Hamad Al-Azani

Personal information
- Full name: Hamad Khalifa Hamed Al-Azani
- Date of birth: 31 May 1973 (age 52)
- Place of birth: Al-Ain, United Arab Emirates
- Height: 1.80 m (5 ft 11 in)
- Position: Defender

Team information
- Current team: Oman U-23 (Manager)

Youth career
- 1986–1990: Al-Nahda

Senior career*
- Years: Team / Apps / (Gls)
- 1990–2003: Al-Nahda / ? / (?)

Managerial career
- 2002–2005: Al-Nahda (youth)
- 2005–2006: Oman (assistant)
- 2006: Oman (caretaker)
- 2007–2008: Oman (assistant)
- 2008: Oman (caretaker)
- 2008–2010: Al-Nahda
- 2010–2011: Oman
- 2011–2012: Oman U-23
- 2012–2014: Al-Nahda
- 2014–2015: Oman U-23

= Hamad Al-Azani =

Omani footballer and manager (born 1973)

Hamad Khalifa Hamed Al-Azani commonly known as Hamad Al-Azani (حمد خليفة حامد العزاني; born 31 May 1973) is an Omani football manager and a former footballer who is currently the manager of Oman national under-23 football team.

==Managerial career==
He has had a successful managerial career in Oman with Al-Nahda Club, Oman national football team and Oman national under-23 football team.

===Oman national team===
On 1 March 2006, Croatian manager Srećko Juričić was sacked by the Oman Football Association following the 1-0 loss of Oman against the hosts United Arab Emirates. Following the sacking, the Oman Football Association appointed Hamad as the interim manager of the national team.

In June 2008 after the sudden sacking of Julio César Ribas by the Oman Football Association, due to Oman's poor performance in 2010 FIFA World Cup qualification, Hamad was appointed as an interim manager of Oman national football team. He led Oman to an undefeated streak in the few months he managed the team.
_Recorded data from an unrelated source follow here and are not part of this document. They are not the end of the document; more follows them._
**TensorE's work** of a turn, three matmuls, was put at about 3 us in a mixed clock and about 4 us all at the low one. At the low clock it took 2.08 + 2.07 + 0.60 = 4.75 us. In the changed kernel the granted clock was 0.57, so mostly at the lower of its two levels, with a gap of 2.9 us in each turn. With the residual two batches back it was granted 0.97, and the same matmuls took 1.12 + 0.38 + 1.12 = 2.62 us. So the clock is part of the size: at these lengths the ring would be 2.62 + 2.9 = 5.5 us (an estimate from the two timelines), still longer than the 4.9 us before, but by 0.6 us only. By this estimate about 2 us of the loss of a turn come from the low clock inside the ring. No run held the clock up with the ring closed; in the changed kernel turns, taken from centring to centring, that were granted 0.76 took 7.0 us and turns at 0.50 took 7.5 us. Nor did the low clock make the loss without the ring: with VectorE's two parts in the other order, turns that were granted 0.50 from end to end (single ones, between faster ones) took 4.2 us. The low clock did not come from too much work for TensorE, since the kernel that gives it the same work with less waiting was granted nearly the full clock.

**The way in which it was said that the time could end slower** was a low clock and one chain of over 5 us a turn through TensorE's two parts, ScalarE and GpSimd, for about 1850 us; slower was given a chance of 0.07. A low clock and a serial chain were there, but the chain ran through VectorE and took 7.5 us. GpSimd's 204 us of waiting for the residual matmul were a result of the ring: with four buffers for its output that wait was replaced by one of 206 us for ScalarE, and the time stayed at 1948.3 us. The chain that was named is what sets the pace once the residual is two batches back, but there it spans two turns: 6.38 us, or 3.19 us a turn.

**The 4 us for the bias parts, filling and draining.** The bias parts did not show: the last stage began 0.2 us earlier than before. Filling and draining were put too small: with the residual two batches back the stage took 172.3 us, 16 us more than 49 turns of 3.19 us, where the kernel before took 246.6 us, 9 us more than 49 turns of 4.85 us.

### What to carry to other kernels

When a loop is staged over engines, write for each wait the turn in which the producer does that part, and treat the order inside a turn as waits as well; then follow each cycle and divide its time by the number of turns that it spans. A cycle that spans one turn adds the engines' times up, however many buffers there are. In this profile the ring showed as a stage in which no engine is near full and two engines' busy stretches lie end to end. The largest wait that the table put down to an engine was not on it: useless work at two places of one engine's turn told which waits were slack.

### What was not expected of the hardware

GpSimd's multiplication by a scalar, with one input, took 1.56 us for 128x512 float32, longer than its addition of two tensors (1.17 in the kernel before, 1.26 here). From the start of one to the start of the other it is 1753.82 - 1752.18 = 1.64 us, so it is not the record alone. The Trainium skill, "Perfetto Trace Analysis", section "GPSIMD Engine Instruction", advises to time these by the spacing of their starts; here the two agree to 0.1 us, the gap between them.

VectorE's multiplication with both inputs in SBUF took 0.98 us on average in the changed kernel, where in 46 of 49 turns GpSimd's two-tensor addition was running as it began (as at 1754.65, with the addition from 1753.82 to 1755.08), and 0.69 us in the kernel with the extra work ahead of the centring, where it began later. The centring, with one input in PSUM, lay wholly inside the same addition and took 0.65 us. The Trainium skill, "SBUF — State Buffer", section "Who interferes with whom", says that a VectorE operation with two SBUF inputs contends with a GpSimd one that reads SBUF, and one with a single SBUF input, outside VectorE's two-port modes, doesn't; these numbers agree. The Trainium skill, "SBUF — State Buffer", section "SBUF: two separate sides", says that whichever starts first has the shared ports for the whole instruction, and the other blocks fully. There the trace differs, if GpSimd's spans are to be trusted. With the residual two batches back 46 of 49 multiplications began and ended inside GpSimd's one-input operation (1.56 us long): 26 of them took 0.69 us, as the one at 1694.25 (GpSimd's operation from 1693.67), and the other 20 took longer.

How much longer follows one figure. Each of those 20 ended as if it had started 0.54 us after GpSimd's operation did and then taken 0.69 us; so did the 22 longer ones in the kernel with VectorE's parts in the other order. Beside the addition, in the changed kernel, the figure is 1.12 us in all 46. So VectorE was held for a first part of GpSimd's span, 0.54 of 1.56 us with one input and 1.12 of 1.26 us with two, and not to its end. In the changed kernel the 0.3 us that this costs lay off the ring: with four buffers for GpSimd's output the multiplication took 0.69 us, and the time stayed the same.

In July 2008, the Oman Football Association appointed Frenchman Claude Le Roy as the manager of the national team and as a result Hamad was appointed as the assistant manager.

===Oman Olympic team===
On 19 January 2011, he replaced the Frenchman Sébastien Migné as the manager of the Oman national under-23 football team. He was given the charge of leading the team in the Men's Asian Qualifiers of the 2012 Summer Olympics. He led the team to a 7-2 aggregate win over Tajikistan national under-23 football team in the preliminary round 1. In the preliminary round 2, Oman again put up a great performance against China national under-23 football team defeating them on an aggregate score of 4-1. In the preliminary round 3, Oman began their campaign with a 2-0 defeat to hosts South Korea. But then Oman bounced back and won back to back matches against Saudi Arabia and Qatar 2-0 and 3-0 (awarded) respectively. On 22 February 2012, Oman faced a 0-3 home loss against South Korea national under-23 football team and hence losing all the chances of finishing at the top of the group which would have earned them a direct spot at 2012 Summer Olympics for the first time. As a result of this loss, he was shown the door and the country’s London Olympics hopes were now in the hands of the national team coach Paul Le Guen who was appointed as the manager for the Playoff Round and also the AFC–CAF play-off.

===Back to Oman national team===
On 28 February 2007, the Oman Association Football sacked the Czech football manager Milan Máčala as he failed to win the nation its first ever Arabian Gulf Cup in Abu Dhabi after losing 1-0 in the finals against the hosts United Arab Emirates. Hamad was once again appointed as the interim manager of the national team.

===Back to Oman Olympic team===
On 25 May 2014, he signed a two-years contract with the Oman Football Association to manage the Oman national under-23 football team once again after a two year hiatus. His immediate task was to prepare the team for the 2014 GCC U-23 Championship to be hosted from August 30 – September 9 in Doha, Qatar.